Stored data
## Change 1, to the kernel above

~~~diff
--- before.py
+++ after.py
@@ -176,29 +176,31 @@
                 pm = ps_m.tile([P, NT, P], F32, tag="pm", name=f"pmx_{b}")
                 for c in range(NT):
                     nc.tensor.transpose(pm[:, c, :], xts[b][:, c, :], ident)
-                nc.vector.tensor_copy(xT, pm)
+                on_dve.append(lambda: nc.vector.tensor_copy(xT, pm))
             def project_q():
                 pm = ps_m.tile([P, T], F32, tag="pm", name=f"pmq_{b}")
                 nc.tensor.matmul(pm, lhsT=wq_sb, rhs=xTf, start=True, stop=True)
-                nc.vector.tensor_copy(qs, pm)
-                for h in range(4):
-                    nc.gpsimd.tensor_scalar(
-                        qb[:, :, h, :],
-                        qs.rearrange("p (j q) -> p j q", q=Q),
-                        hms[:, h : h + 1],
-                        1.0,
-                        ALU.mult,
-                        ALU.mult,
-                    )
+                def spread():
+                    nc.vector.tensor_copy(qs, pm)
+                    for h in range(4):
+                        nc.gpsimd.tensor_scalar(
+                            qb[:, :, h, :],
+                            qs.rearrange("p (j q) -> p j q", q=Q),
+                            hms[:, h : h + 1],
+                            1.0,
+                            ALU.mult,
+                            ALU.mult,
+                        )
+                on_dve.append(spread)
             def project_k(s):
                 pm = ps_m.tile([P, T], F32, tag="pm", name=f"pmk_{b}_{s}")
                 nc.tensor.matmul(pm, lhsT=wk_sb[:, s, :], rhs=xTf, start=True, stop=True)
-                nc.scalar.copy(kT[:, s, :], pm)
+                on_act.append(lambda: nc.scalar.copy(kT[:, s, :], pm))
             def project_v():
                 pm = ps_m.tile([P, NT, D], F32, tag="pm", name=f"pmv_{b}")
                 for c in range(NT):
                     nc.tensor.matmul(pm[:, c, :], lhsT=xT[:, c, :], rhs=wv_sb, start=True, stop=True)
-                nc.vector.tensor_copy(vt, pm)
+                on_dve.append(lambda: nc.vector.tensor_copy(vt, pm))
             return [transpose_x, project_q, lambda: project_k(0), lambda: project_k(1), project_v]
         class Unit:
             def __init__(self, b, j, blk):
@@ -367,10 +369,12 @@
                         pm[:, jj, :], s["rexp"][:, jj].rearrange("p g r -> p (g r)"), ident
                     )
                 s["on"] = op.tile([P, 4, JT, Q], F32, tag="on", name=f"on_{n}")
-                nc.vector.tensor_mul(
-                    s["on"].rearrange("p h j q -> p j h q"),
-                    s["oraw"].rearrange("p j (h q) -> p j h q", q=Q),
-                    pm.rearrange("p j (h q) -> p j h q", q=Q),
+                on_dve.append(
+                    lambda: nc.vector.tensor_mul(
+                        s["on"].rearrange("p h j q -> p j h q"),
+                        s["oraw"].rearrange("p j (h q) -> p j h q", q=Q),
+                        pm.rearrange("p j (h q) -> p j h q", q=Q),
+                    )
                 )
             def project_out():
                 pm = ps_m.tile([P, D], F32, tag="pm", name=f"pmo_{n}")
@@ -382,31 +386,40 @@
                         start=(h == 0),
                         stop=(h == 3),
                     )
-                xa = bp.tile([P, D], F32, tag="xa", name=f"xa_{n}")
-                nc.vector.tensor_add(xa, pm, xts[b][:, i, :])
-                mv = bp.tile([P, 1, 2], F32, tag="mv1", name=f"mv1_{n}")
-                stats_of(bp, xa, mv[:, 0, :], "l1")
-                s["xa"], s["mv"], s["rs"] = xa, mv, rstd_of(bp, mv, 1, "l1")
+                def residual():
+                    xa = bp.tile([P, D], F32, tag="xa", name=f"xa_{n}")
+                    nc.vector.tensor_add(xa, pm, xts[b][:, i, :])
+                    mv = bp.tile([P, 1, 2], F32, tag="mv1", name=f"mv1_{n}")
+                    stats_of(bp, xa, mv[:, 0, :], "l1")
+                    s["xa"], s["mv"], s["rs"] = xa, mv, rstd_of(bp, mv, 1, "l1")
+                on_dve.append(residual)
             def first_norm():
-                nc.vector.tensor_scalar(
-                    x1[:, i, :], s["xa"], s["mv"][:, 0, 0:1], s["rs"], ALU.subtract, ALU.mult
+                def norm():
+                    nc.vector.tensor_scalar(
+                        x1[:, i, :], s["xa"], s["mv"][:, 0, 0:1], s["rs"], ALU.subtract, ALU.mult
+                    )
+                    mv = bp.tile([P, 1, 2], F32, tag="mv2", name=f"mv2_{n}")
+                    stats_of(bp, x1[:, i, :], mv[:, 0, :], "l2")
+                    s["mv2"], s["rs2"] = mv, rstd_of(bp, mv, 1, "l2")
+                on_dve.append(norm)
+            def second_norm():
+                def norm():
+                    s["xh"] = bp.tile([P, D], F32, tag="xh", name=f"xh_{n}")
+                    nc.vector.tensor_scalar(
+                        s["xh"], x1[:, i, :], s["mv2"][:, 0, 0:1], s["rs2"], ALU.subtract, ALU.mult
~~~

● **TASK**: Which lines in the data above hold the string "gpsimd"? Show each one.

● **TASK SOLUTION**:
-                    nc.gpsimd.tensor_scalar(
+                        nc.gpsimd.tensor_scalar(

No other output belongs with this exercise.